London Bridge, September 2003
London, England  ·  The Day of Departure

That morning in London had the wrong sort of sunshine — the kind that makes everything look normal when you're not. We were wandering about with Sarah's parents, smiling at things we'd walked past a hundred times before: tourists taking the same photo twice because the first one "didn't feel like London enough," commuters moving at that grim, purposeful speed like they were late for a meeting with destiny.

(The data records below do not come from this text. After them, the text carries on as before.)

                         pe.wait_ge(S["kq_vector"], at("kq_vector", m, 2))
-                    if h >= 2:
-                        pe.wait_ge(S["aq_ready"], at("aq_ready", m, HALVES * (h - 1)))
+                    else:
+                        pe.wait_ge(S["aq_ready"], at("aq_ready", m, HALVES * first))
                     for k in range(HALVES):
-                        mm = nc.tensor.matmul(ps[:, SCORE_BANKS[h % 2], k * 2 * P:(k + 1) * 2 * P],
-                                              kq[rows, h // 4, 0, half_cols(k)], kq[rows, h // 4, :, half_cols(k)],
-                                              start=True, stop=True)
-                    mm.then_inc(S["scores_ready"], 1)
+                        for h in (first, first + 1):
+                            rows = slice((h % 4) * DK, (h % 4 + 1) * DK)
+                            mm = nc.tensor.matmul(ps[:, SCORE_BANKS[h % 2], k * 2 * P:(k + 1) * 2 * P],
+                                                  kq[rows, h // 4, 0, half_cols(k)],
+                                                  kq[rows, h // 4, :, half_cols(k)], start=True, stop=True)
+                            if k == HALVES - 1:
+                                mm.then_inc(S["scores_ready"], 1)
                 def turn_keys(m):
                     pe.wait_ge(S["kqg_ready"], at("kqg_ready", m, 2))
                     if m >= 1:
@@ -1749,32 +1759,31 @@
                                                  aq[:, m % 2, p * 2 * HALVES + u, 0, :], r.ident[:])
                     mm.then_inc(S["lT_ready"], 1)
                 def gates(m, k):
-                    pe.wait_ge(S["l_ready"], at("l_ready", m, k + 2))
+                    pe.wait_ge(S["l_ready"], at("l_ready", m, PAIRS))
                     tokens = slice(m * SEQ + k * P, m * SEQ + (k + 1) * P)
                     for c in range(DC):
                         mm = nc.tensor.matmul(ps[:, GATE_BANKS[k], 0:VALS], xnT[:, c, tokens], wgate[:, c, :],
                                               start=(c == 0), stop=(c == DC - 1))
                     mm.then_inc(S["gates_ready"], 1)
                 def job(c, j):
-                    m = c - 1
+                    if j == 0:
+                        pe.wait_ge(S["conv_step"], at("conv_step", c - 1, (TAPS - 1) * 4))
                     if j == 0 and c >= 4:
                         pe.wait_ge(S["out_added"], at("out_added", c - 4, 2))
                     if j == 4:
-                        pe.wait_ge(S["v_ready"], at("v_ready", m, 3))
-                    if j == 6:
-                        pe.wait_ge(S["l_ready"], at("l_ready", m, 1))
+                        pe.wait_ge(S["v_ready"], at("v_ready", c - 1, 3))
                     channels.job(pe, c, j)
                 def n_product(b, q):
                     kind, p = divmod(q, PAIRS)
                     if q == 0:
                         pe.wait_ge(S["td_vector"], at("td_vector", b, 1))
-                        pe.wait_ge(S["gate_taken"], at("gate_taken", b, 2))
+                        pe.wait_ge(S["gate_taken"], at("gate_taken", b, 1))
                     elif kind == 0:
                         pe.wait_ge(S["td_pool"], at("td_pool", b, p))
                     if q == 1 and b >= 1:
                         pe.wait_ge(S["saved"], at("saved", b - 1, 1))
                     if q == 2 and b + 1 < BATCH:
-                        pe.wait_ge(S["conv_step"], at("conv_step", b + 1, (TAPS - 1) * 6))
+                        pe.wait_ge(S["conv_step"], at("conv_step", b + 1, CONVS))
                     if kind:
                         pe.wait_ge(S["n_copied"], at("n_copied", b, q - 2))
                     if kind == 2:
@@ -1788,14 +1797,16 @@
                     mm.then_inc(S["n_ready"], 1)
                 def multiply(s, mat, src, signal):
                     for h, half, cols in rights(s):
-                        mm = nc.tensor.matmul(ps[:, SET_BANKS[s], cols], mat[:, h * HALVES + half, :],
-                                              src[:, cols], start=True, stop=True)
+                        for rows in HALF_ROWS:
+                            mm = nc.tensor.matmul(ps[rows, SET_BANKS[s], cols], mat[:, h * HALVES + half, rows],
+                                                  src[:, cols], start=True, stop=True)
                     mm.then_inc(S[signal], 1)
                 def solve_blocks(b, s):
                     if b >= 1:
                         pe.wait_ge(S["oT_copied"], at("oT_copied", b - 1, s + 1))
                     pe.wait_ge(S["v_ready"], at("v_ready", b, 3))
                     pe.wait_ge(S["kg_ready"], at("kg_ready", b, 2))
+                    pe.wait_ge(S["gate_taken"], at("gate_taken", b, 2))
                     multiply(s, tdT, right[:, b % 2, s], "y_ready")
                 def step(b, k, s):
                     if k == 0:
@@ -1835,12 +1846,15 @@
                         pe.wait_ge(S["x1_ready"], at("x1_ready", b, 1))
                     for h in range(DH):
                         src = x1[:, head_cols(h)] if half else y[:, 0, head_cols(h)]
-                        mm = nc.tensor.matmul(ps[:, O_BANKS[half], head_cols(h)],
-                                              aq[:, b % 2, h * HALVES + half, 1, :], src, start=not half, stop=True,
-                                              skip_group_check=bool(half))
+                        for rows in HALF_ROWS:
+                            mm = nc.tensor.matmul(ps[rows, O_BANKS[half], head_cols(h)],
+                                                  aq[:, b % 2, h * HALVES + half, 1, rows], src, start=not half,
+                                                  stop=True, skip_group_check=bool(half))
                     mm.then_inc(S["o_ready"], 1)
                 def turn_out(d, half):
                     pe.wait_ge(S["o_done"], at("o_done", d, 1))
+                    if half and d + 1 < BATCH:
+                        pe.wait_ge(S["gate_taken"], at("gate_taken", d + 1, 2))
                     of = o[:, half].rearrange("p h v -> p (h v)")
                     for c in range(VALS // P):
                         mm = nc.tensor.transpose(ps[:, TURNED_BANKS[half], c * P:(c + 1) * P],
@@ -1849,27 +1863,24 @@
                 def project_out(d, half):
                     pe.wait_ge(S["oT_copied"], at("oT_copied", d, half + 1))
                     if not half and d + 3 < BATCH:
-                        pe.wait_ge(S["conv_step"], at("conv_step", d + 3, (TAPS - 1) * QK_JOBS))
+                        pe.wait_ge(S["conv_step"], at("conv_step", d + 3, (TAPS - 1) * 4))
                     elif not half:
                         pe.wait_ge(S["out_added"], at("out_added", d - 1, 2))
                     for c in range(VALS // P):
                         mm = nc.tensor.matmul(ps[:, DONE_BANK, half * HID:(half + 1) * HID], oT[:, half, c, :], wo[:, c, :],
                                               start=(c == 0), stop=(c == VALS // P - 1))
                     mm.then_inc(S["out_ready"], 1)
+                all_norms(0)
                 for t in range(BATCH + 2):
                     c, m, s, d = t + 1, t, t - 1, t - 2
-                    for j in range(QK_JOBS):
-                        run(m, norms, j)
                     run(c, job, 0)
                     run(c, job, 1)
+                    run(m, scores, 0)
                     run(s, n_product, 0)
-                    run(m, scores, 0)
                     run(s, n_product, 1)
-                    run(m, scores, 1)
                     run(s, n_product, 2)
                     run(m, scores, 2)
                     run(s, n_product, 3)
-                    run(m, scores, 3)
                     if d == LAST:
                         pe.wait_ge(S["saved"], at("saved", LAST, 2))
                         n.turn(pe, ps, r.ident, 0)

I laughed in the right places. I nodded at whatever Sarah's mum was saying. I even stopped and looked interested when someone pointed out a building. But my head wasn't there. It was already somewhere between Heathrow and whatever came after.

You can be stood in the middle of a crowd and still feel like you're watching yourself from above.

We ended up by London Bridge, and there he was — David Blaine — hanging in that glass box over the Thames. Suspended like a grim little exhibit. Day after day, visible to everyone, unreachable to anyone. People gathered on the pavement beneath him, craning their necks, squinting up at the glare, talking as if he might suddenly wave.

"How long's he been up there now?" someone said, like it was a football score.

"Forty-something days," someone else replied with confidence, the way people do when they've read one headline and made it their personality.

It was strange, looking at him. Not just because the whole thing was bizarre — a man choosing to starve in public — but because the crowd had turned it into entertainment. Some people looked impressed. Some looked disgusted. Most just looked curious. A few were taking photos like they'd stumbled across a new monument.

I stared at the box and felt something click in a place I didn't know was waiting.

Because the weird thing wasn't him. It was us.

He was trapped in glass, obviously. But we all do it in our own ways, don't we — build a little box around ourselves out of routine and safety and "I'll do it later," then get comfortable enough that you stop noticing the walls. You still go out. You still do the motions. You still stand in crowds and laugh at jokes. But you're sealed off in a way you can't quite explain, even to yourself.

I'd been doing that for years.

Not dramatically. Not in a "my life is tragic" way. Just... safe. Same jobs. Same weeks. Same pubs. Same talk. Always some reason to wait for the "right time" — the better pay packet, the better plan, the better version of myself.

And suddenly I was watching a man in a box, and all I could think was: I know that feeling.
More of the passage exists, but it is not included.